• What to produce:
Search the records for the string "items", then copy each line where it appears.
______
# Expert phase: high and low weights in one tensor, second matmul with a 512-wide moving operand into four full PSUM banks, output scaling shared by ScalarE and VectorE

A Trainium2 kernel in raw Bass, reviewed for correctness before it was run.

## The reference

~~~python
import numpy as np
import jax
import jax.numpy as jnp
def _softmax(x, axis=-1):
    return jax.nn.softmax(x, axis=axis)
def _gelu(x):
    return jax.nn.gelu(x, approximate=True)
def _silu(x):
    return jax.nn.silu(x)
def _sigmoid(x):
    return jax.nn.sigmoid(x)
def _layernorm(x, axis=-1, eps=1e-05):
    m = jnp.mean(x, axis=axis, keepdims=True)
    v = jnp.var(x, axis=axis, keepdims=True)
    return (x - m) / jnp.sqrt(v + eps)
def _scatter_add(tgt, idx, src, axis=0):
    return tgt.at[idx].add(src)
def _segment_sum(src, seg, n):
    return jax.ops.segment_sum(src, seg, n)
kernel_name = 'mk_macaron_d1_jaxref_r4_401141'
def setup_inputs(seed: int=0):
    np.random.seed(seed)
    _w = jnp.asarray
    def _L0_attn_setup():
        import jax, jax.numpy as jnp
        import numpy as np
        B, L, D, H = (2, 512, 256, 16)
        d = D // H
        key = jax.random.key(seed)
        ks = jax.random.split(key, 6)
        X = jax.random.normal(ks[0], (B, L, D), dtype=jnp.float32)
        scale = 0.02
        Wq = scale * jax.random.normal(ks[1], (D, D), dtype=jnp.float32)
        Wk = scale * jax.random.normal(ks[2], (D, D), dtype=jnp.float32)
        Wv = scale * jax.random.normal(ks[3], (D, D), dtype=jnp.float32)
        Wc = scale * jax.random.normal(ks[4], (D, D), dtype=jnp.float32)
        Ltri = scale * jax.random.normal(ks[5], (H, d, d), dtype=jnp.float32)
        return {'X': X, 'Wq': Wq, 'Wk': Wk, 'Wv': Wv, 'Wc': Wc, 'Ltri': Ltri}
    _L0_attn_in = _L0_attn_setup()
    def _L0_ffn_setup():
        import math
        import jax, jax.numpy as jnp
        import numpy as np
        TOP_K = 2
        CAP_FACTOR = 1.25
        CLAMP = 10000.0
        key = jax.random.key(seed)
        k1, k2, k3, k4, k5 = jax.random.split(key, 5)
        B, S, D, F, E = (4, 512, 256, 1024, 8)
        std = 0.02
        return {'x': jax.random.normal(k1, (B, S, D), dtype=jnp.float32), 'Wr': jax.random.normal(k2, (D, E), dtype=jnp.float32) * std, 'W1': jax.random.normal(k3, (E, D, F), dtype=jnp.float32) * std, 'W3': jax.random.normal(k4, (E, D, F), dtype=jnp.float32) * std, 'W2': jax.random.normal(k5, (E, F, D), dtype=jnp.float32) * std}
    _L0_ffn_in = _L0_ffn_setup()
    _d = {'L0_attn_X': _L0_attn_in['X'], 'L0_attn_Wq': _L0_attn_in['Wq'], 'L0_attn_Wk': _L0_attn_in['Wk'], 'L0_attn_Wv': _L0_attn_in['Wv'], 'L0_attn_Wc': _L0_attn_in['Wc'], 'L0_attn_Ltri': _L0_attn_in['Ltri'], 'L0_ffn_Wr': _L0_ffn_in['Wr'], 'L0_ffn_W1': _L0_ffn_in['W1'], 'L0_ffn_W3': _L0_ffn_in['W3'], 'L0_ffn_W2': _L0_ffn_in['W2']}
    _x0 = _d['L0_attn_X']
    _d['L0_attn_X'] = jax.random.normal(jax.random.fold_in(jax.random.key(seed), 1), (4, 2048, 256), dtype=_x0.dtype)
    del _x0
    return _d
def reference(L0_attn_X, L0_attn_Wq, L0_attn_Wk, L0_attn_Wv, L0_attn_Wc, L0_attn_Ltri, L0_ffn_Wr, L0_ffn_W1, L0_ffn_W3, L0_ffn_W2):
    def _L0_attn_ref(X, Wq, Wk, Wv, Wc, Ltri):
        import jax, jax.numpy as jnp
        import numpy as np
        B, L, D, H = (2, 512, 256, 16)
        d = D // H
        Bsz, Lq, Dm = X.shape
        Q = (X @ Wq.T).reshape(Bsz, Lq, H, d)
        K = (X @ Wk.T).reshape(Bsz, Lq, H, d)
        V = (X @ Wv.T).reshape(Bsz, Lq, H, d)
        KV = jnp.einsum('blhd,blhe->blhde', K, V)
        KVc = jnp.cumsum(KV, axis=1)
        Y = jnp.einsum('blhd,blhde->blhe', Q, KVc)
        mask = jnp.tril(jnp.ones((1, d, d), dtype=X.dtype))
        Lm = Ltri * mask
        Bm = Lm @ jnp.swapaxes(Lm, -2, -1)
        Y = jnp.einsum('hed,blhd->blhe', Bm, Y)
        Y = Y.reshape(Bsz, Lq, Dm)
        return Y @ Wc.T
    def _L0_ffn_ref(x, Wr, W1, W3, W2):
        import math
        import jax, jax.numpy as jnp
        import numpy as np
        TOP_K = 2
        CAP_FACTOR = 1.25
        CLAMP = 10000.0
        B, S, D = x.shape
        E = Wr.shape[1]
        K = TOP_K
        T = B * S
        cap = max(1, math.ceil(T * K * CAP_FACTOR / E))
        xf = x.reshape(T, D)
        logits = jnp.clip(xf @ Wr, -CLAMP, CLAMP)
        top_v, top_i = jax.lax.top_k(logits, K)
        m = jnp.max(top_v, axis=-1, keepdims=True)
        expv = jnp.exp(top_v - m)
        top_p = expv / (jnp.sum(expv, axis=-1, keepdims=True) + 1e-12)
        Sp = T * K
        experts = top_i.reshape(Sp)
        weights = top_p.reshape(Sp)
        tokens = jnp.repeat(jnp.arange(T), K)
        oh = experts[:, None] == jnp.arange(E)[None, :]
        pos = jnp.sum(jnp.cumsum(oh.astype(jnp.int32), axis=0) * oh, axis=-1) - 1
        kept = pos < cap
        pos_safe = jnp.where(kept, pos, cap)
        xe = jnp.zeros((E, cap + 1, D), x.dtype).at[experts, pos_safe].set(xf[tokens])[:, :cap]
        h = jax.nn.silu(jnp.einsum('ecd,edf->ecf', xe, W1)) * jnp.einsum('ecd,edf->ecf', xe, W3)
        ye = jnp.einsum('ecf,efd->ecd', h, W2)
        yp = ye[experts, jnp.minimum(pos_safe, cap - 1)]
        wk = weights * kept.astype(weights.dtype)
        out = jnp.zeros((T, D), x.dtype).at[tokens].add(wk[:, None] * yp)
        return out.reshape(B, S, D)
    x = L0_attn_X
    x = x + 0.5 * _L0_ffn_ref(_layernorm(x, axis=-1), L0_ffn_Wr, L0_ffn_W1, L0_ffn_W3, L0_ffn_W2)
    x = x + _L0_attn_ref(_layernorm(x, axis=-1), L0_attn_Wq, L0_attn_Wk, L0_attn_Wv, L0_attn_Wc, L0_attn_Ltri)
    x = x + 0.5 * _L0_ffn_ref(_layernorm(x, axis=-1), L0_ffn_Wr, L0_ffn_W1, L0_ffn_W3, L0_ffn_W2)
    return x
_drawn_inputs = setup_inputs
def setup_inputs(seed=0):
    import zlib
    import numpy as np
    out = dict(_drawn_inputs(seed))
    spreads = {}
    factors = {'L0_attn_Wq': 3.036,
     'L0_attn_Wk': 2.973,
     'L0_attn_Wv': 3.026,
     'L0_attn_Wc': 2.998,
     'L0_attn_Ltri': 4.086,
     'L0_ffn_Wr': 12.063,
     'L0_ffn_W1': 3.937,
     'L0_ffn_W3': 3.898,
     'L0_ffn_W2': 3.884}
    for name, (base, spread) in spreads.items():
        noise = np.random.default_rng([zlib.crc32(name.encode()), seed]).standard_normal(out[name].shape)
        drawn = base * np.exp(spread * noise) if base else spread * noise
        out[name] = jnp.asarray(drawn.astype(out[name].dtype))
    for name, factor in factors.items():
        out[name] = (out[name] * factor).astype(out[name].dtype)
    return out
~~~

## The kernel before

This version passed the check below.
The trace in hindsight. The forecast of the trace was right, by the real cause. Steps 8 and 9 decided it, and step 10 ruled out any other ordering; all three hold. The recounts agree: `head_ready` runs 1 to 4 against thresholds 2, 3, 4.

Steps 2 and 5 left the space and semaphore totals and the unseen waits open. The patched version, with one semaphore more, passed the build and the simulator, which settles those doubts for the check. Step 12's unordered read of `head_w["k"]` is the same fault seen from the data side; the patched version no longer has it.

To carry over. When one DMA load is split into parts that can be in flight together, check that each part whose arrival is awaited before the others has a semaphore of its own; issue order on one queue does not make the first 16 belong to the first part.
______
• Your response:
    for name, (base, spread) in spreads.items():
    for name, factor in factors.items():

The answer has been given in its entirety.